TUR-BT is performed for the diagnosis and treatment of SCUB. TURBO or en-bloc TUR-BT is effective for complete tumor resection, accurate staging, and identification of vascular invasion. 5 In this case, the tissue obtained by TURBO showed the transition from urothelial carcinoma to sarcoma and was also useful in the assessment of resected margins and vascular invasion (Figure 2(e) and (f)).

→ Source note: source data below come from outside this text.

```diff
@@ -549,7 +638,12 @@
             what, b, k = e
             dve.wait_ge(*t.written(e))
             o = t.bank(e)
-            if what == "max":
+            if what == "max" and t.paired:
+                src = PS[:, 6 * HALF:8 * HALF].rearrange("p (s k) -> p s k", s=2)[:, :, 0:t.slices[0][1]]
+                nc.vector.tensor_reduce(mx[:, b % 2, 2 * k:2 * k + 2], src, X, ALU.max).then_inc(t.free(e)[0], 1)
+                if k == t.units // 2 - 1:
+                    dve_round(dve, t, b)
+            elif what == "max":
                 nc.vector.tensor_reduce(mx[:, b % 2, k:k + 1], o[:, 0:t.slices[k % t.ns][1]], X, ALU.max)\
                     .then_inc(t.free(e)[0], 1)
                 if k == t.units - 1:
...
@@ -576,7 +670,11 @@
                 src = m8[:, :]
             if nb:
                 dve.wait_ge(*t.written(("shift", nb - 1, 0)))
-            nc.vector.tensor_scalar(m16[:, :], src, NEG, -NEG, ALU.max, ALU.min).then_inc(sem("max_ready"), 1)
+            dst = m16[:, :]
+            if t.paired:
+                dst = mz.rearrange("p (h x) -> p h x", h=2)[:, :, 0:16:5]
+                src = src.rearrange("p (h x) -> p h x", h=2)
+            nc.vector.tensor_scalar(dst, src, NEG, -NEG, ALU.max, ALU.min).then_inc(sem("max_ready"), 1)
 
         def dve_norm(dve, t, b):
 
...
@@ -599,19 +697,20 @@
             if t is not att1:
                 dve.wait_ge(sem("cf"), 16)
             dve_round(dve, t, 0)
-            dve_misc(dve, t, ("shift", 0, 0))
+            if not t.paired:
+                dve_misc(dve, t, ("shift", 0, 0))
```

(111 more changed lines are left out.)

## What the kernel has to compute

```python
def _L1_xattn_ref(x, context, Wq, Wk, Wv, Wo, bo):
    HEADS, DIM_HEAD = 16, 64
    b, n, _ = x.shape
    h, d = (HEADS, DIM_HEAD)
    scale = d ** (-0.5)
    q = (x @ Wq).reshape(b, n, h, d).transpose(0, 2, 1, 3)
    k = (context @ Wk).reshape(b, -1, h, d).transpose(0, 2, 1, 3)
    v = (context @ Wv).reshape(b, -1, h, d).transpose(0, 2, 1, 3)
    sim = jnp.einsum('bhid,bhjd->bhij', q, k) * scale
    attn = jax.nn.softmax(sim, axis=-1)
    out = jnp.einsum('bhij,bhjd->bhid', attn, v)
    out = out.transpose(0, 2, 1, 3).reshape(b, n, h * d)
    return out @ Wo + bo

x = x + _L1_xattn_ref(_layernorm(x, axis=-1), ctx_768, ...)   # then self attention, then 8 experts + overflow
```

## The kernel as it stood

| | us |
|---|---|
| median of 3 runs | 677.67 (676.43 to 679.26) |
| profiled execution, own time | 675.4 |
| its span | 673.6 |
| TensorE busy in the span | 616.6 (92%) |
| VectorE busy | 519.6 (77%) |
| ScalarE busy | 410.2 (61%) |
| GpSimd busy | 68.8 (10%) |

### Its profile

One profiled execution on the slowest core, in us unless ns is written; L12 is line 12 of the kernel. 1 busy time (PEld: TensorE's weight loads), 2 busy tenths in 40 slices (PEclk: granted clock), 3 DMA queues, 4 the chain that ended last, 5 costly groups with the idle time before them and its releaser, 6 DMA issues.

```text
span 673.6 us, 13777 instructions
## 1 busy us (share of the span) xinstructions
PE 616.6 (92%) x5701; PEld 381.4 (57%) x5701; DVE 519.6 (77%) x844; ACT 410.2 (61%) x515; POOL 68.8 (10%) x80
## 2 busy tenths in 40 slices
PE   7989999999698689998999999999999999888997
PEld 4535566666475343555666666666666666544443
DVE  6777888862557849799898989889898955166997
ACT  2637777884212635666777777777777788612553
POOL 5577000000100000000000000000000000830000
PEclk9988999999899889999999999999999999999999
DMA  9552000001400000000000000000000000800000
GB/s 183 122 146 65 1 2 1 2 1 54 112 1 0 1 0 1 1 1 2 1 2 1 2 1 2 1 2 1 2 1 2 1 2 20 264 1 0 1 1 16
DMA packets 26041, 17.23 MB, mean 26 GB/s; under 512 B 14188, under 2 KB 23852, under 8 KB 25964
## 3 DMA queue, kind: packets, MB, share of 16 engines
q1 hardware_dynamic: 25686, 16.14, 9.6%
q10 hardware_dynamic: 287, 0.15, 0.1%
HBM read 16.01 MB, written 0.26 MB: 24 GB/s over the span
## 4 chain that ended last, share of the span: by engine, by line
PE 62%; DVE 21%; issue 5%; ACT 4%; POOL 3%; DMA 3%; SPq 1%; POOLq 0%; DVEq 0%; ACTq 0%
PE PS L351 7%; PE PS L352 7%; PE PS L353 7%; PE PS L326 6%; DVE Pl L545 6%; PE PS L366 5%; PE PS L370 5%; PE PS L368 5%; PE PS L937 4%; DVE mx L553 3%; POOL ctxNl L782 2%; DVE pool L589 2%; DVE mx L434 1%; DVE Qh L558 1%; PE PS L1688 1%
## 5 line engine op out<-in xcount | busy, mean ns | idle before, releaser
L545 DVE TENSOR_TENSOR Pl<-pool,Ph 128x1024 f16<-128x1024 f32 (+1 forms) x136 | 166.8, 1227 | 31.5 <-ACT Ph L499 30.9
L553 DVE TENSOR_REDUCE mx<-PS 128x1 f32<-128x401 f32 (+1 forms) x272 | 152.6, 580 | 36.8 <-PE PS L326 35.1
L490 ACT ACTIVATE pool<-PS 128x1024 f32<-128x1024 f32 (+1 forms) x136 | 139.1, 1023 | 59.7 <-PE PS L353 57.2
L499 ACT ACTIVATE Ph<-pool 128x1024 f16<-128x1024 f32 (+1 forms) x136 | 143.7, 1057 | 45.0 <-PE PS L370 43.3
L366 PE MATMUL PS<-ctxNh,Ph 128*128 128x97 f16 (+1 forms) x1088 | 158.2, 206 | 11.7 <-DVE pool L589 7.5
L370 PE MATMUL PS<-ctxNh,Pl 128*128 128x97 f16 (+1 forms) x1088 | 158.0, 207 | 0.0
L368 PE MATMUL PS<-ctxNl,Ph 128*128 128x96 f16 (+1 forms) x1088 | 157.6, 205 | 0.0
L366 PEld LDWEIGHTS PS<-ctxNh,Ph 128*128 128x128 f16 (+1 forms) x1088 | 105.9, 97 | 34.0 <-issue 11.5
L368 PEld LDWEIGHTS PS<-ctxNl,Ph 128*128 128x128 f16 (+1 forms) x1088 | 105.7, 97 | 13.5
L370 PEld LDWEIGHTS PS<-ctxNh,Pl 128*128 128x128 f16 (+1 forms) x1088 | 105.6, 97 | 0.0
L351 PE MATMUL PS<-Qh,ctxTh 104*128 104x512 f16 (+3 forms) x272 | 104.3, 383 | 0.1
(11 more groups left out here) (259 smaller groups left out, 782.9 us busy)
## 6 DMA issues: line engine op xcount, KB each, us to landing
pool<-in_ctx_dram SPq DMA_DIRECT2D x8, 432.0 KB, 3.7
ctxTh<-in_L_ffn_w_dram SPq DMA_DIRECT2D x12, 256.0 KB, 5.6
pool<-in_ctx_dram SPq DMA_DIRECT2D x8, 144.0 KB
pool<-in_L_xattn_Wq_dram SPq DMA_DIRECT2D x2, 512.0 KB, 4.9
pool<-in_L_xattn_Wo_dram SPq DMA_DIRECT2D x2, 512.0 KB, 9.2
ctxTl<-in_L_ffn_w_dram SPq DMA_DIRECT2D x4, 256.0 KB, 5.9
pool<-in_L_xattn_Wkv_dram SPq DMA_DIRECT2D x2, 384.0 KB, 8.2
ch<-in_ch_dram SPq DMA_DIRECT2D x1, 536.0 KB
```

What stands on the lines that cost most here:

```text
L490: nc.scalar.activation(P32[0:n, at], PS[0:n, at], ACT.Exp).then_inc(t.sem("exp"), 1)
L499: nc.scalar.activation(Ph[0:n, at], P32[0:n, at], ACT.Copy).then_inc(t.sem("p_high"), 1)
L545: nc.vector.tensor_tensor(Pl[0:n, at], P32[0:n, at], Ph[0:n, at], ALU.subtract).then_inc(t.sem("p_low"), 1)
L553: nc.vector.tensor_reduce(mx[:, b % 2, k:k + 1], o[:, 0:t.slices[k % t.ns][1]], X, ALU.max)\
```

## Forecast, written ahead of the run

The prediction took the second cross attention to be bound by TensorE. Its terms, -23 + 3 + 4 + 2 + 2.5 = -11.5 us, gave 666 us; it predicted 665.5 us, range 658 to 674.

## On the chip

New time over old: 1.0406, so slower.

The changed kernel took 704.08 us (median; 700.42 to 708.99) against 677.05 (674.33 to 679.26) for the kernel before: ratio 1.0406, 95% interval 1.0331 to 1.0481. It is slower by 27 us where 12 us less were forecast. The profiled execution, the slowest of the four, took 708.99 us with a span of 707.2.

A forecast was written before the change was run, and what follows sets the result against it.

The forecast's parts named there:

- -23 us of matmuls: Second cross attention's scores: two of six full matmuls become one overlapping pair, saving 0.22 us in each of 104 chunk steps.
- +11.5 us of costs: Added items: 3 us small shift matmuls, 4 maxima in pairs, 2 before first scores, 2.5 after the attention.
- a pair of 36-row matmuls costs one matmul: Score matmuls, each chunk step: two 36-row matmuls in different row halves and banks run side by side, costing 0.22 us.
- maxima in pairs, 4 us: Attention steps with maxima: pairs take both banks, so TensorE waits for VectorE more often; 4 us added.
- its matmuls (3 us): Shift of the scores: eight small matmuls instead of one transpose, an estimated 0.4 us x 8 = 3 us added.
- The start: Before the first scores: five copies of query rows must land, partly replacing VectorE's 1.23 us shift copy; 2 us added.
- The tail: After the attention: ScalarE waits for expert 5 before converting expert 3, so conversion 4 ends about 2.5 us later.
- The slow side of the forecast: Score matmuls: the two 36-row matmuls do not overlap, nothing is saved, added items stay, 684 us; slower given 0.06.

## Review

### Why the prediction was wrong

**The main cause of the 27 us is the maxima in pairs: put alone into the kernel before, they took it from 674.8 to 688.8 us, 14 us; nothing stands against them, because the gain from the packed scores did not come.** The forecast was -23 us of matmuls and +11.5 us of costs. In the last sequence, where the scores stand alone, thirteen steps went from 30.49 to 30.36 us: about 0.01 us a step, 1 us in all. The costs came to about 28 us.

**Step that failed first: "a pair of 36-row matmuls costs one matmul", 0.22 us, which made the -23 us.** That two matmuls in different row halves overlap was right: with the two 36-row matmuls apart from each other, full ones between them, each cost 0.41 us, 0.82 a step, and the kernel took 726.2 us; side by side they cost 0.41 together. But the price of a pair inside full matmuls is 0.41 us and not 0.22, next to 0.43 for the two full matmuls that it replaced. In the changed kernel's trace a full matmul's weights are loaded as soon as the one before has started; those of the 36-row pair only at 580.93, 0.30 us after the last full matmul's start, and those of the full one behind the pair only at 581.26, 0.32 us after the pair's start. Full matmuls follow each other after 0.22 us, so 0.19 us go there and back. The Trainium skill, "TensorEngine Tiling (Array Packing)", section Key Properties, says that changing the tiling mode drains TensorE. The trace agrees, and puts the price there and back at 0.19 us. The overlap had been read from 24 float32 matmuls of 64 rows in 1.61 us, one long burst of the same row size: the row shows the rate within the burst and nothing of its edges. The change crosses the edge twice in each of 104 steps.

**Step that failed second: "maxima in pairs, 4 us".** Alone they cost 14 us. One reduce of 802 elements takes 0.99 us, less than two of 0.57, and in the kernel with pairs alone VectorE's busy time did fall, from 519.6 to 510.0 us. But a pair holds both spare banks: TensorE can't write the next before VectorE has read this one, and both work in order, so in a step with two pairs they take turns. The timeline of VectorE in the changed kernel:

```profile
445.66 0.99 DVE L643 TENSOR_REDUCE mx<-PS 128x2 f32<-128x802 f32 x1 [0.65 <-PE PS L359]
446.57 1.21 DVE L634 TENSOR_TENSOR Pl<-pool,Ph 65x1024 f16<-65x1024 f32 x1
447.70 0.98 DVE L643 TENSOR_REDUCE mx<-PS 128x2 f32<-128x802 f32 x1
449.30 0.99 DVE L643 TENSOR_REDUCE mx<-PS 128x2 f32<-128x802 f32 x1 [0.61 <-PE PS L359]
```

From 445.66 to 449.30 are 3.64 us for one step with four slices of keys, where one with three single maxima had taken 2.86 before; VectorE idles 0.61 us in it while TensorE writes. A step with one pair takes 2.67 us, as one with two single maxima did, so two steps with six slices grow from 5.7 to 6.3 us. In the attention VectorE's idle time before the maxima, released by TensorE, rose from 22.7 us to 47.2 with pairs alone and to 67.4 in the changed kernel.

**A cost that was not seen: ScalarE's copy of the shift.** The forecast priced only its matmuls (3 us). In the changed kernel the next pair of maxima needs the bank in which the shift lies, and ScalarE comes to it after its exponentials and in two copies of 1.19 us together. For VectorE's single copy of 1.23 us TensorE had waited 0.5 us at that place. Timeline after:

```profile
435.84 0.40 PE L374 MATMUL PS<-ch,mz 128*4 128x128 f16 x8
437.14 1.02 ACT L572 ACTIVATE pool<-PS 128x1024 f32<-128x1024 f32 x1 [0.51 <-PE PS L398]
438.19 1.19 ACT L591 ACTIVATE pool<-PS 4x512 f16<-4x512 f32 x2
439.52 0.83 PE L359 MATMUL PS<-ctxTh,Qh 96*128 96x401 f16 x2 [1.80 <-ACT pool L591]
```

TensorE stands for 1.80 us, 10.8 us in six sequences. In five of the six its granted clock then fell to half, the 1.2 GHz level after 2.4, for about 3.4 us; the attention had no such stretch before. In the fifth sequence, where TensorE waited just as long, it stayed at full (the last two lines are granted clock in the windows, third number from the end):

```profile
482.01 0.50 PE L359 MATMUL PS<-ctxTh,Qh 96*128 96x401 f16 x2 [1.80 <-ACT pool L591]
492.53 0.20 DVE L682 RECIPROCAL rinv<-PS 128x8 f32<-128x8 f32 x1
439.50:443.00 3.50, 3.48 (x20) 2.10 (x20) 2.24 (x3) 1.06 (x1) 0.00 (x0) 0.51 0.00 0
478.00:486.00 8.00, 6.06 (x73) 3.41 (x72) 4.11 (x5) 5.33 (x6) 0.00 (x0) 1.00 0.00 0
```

No standardized treatment protocol is available for this disease because of the rarity of SCUB and the absence of randomized controlled trials. Various combinations of neoadjuvant or adjuvant chemotherapy, chemotherapy for metastatic disease, and radiation therapy after radical surgery have been advocated due to the high local recurrence and metastasis rates of the tumor after radical cystectomy. We performed radical cystectomy. However, the patient developed lung metastases in a short period. The patient received chemotherapy with doxorubicin according to the chemotherapy regimen for osteosarcoma. 6 As the patient had only one metastatic site after chemotherapy, we removed the residual site. The patient has been alive without recurrence for 18 months after the lobectomy. SCUB has worse disease-specific and overall survival than conventional high-grade urothelial carcinoma; however, aggressive treatment for SCUB can lead to long-term remission status.
Conclusion
We presented a case of urothelial carcinoma with sarcomatoid/osteosarcoma variant. As most investigators have reported poor outcomes for patients with SCUB regardless of the type of treatment, early diagnosis and treatment are necessary for the cure of the disease.
Footnotes
Declaration of conflicting interests
The author(s) declared no potential conflicts of interest with respect to the research, authorship, and/or publication of this article.
Ethical approval
Our institution does not require ethical approval for reporting individual cases or case series.
Funding
The author(s) received no financial support for the research, authorship, and/or publication of this article.
Informed consent
Written informed consent was obtained from the patient for his anonymized information to be published in this article.